That was the literal question posed by a patient last week, who had realized that just about everyone else in her circle of friends and family had received the same diagnosis. It was a fair question and here is how I would respond:
Design: The cervical spine is designed with maximum flexibility in mind for humans to be able to respond quickly to their environment, looking up, down, and to the sides rapidly and with ease. The cost of flexibility is susceptibility to trauma, and beyond a certain threshold, the cervical disc cannot recover and deteriorates.
Repetitive Postural Trauma: The cervical spine has a normal forward curve that gives it a certain amount of stability to forces like jarring, brisk side to side movement, and compression from above. The modern lifestyle does a lot to disrupt the normal forward curve by forcing it into a straight or reversed position: everything is in front of us and below eye level. The recent addition of small devices like tablets and smartphones have us looking downward for prolonged periods of time more than at any other time in human history.
Acute Trauma: Modern life has added high speed collisions as a potential trauma for which the cervical spine is completely unequipped. Prior to the 19th century, the highest acceleration injury to your cervical spine is likely happening when you trip and your head hits the ground, arguably a pretty hefty force. But vehicles travel at a speed of 70 MPH or higher, and the combination of a 70 MPH sudden deceleration times the mass effect of a vehicle is the type of force that our delicate cervical spine is not meant to handle. Over a lifetime, just about any person living in an industrialized country will have to contend with one good whiplash. And those types of injuries, often sustained during our early driving years, can set a pattern of early degeneration that will stick with you for a lifetime.

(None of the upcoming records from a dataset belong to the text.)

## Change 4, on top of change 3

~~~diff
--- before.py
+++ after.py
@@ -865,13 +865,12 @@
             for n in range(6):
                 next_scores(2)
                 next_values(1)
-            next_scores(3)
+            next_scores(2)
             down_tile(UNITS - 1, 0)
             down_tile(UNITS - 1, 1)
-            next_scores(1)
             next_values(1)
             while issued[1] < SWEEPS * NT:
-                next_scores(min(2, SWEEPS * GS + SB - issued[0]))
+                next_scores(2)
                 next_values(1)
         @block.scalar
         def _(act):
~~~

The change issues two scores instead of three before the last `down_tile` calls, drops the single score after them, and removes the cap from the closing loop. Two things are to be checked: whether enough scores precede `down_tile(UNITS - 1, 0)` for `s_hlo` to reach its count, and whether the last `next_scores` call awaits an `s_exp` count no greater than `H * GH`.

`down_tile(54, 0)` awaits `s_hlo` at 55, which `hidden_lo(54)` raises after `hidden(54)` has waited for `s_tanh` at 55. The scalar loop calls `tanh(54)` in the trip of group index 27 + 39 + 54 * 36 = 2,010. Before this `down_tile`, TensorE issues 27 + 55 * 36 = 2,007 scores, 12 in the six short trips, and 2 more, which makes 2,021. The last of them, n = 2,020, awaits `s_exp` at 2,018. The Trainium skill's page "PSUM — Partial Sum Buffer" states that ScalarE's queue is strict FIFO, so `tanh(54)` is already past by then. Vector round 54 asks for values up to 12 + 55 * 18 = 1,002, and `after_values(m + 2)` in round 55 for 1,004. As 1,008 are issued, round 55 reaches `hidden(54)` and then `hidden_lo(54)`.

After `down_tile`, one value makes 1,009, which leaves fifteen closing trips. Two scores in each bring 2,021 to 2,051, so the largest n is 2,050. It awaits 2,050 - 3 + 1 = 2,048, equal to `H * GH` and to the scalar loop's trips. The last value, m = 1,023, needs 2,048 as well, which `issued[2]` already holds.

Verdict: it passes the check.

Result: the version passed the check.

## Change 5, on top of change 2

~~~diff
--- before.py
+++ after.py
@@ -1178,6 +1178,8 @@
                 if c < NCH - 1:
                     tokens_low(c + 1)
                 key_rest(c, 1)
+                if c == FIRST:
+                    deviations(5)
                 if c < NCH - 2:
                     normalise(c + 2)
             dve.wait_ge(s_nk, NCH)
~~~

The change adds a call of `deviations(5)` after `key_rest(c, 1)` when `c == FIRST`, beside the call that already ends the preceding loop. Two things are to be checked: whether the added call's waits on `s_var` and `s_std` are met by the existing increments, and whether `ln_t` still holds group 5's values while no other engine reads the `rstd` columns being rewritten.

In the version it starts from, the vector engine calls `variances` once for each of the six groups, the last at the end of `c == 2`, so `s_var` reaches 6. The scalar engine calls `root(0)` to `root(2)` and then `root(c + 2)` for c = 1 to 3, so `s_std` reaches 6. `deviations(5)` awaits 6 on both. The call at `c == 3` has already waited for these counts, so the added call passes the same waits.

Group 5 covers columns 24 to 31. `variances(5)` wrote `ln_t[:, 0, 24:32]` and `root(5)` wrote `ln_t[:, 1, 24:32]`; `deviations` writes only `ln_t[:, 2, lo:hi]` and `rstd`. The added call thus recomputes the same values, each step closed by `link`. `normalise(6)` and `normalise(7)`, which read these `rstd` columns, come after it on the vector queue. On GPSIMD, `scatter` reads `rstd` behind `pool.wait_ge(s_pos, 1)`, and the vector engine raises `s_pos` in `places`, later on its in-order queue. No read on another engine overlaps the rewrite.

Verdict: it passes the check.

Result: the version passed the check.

Metabolic Changes Affecting the Longevity of the Spinal Disc: Probably a highly overlooked factor. The “chemical soup” of our body chemistry is the matrix bathing our spinal discs and facets joints, and that matrix needs to provide the repair nutrients and waste removal system to repair daily microtraumas as well as larger single traumas. The combination of the average highly inflammatory modern diets, low essential nutrients, environmental toxins, and low oxygen conditions of deconditioning are the perfect storm that compounds the other factors and limits the body’s ability to recover and repair.